I maintain a fear of flying is normal and anyone who claims to enjoy it is lying. Virgin’s choc-ices aren’t that great. Aerodynamics isn’t that fascinating. I mean, please: sitting up in a truly weighty metal tube thousands of feet up in the sky being driven by someone you’ve never met? Jesus.
The irony is, from the age of 16 to 21, I lived in Chard, a small town in Somerset which happens to be the birthplace of powered flight after inventor, John Stringfellow, flew a model plane in a disused lace mill in 1848. Whoopydoo, Icarus, because having lived there, I can safely say that Chard is crap and ugly and nothing good came of it. Not even planes.
I haven’t always been afraid of flying. As a child, sure. I would hysterically sniff Chanel no 5 from a hankie for entire flights. But as a teenager, I was fine. So fine in fact that in my early twenties, when I lived in Italy, I virtually commuted from London to Turin on a monthly basis. Then, 9/11 happened (see above), I went to Morocco, and, like a nostalgic dormant STD, my fear re-found me
My symptoms are similar to those experienced during a panic attack. Heavy heart thumping, fast, hard, tight breathing, a dry mouth and a general sense of impending doom during which I whine like a small dog. Suffice to say; I know my fears are illogical. It’s not the claustrophobia, the vertigo (two very real fears which make sense), which scares me. It’s not even the lack of control – I’m a trusting person. It’s the FEAR that I fear. A mid-air explosion? What can you do?

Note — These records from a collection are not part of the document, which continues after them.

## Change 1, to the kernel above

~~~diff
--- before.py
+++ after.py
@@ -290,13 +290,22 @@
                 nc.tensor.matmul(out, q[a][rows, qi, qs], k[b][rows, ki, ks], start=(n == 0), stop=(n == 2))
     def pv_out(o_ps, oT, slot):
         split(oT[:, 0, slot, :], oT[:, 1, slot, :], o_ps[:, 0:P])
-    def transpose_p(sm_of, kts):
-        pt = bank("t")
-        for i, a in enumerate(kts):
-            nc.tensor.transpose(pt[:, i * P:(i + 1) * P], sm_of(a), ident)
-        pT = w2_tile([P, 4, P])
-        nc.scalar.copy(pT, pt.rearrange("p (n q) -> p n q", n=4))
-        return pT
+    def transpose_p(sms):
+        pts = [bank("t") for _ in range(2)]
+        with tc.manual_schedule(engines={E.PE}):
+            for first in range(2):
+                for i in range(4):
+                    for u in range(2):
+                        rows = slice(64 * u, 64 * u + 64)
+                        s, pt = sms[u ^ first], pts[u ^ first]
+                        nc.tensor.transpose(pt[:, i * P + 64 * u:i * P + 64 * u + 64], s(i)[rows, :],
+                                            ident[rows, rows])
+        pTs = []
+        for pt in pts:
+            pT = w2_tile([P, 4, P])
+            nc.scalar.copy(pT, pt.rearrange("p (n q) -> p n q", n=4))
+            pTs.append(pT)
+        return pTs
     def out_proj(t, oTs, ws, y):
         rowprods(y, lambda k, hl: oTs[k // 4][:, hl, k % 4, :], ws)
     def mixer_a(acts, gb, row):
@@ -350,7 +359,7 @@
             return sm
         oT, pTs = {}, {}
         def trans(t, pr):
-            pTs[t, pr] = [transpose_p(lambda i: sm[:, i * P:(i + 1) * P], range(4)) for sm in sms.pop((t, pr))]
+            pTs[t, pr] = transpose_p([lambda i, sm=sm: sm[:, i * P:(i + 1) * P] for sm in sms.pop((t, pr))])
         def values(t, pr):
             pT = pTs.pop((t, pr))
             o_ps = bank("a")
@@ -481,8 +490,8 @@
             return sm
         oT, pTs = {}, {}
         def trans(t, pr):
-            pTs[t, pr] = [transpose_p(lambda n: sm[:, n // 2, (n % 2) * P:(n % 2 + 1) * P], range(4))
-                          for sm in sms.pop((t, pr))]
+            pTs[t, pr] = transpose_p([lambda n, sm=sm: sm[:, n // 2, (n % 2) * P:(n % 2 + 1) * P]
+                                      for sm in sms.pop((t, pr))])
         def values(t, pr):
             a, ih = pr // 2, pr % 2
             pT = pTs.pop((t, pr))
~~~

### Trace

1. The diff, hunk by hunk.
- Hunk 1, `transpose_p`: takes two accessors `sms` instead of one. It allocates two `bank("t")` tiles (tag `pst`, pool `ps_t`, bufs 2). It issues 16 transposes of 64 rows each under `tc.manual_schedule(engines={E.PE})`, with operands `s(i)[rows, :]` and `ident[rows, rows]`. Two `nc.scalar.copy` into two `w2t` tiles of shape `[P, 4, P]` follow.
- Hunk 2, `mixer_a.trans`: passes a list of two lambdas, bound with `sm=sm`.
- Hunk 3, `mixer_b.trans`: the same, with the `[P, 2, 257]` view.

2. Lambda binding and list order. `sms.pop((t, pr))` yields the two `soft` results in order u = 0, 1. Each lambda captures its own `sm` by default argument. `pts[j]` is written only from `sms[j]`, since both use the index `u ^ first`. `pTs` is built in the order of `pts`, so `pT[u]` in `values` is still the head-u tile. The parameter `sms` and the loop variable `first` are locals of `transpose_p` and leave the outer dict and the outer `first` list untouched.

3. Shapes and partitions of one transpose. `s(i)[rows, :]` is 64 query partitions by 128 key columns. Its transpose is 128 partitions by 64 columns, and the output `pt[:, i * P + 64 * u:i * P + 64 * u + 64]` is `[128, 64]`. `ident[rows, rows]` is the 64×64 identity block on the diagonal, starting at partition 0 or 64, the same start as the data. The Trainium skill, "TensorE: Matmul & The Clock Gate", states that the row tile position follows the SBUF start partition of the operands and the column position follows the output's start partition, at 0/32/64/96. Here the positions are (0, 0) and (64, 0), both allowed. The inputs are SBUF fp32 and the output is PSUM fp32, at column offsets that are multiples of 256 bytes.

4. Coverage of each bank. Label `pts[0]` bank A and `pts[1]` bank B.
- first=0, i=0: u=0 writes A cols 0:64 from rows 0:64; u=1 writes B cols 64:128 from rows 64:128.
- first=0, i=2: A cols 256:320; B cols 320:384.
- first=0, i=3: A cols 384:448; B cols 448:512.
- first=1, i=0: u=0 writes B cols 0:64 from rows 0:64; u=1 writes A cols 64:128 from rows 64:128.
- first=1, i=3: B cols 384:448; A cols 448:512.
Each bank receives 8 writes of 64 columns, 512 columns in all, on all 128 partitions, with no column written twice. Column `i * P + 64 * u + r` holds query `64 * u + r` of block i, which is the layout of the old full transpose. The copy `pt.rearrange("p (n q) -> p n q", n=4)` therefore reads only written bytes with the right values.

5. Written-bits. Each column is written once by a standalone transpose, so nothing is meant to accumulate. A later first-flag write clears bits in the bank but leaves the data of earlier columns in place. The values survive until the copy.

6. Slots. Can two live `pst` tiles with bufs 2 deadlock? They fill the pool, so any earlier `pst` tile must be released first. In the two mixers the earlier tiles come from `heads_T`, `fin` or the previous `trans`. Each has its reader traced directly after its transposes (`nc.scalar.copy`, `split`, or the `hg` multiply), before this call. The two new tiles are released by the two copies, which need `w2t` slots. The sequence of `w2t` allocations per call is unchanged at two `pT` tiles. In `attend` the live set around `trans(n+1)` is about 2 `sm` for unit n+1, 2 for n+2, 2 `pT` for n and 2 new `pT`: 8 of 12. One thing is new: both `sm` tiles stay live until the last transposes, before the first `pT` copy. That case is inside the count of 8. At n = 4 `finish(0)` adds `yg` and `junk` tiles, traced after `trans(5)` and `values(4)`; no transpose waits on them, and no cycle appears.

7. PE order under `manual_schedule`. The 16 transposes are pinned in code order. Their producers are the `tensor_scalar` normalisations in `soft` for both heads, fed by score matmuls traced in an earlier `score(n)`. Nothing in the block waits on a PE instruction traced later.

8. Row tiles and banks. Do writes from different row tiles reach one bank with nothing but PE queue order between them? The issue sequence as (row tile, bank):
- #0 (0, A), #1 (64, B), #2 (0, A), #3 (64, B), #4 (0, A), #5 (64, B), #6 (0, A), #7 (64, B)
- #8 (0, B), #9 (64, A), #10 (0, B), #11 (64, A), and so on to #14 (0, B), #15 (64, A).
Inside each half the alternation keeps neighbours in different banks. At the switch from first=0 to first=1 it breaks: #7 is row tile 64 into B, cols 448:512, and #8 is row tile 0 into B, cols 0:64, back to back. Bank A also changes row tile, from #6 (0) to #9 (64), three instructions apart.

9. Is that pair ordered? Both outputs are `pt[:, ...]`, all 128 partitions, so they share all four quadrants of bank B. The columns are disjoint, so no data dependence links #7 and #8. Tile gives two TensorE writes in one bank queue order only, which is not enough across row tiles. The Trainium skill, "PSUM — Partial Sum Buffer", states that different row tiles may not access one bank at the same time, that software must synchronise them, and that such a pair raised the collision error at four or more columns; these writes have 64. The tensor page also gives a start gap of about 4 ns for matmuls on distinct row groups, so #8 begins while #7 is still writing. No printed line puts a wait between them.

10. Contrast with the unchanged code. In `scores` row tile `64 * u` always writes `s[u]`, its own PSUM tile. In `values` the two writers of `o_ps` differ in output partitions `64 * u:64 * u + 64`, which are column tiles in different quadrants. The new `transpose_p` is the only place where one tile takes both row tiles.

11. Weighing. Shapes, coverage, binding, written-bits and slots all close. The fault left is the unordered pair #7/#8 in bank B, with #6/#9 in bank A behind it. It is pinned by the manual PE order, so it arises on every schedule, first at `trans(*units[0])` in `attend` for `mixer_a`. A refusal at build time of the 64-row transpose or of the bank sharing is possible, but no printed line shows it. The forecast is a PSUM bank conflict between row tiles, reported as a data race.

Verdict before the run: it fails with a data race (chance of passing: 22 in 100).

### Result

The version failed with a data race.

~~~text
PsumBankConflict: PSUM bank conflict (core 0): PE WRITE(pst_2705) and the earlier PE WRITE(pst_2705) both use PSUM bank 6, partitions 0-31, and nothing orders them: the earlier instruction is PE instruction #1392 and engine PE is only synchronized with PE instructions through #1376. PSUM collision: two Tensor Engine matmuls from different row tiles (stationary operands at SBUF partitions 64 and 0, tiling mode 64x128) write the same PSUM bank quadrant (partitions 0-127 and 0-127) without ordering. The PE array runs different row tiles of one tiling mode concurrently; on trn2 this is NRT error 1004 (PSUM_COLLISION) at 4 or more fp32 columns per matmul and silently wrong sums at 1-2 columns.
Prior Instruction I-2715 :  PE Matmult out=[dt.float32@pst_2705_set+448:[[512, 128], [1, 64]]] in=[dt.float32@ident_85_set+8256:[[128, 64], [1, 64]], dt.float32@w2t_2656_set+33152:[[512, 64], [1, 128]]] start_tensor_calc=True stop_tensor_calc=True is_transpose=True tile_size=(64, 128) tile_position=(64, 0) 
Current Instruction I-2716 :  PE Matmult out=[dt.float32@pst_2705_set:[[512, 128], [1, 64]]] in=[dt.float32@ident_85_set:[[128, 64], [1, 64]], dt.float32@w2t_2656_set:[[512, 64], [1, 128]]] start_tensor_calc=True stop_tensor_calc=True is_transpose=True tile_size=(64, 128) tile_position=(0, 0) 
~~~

One engine failing when three will more than efficiently get us to B and then being told this? Fuck Me.
My fear pans out fivefold. Firstly, for around 48 hours before departure. To wit: I recently fainted in Clarins and sicked up some French toast out of pure terror. Then, en plane, as we journey from the slow runway to the fast runway. Then, as we begin our super fast runway bit (the WORST), followed by takeoff and finally throughout turbulence, a vile, vile thing, which usually makes me cry.

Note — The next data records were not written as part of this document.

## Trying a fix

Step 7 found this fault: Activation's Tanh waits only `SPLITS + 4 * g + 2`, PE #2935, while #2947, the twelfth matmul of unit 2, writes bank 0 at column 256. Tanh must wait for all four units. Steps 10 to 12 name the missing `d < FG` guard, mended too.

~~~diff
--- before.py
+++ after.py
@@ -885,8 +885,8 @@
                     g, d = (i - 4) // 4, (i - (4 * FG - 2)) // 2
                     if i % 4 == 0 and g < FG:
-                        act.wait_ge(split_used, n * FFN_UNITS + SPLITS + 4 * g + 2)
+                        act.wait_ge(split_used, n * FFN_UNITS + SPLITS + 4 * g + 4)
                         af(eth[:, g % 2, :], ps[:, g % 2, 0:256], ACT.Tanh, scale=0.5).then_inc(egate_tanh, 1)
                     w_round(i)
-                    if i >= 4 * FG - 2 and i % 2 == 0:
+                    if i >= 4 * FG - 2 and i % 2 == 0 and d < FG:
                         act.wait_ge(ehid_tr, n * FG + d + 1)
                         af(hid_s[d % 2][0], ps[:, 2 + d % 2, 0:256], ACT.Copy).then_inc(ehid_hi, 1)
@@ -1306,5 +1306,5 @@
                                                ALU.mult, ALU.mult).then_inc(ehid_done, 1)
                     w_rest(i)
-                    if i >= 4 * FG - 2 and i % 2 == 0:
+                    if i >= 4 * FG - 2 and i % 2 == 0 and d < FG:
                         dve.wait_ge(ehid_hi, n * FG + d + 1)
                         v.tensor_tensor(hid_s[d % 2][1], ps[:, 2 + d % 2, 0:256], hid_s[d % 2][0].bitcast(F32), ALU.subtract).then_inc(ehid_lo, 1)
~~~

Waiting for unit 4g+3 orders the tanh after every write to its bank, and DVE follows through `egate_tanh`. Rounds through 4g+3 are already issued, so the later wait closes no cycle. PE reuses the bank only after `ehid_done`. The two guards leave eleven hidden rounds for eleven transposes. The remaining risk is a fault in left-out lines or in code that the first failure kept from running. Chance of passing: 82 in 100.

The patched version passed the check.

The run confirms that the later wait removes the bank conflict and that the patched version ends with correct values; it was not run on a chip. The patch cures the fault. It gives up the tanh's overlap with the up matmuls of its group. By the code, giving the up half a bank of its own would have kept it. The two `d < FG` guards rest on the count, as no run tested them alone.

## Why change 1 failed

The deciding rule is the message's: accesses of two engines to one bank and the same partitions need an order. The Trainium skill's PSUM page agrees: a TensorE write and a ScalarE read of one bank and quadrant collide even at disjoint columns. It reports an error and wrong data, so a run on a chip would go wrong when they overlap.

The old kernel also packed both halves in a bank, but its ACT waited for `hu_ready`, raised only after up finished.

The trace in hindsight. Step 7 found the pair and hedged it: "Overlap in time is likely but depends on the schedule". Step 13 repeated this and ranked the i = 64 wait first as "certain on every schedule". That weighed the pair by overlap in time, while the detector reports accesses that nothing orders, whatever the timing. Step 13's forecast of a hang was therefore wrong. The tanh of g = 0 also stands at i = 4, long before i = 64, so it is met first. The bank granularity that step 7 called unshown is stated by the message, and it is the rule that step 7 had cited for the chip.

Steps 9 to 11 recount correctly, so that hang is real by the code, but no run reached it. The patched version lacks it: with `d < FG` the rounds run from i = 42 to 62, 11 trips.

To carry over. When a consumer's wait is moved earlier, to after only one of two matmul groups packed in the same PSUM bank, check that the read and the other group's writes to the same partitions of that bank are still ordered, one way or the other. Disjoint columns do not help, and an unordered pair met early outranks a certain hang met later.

Naturally I turned to Dr Alan Carr, a man who really gave it his all in helping me overcome my fear, and who rather romantically calls turbulence ‘the potholes of the skies.’ (I try to remind myself but more often forget).
Alan wrote a very good book – much better than the smoking one – about flying. He aims to make you not only NOT fear flying, but actually enjoy it. A little optimistic, Alan, but still, there are some great facts (and I paraphrase): ‘there are half a million planes in the sky at any one time and none of them have crashed to earth’, and, some woefully ineffective ones: ‘Lockerbie was a one-off’.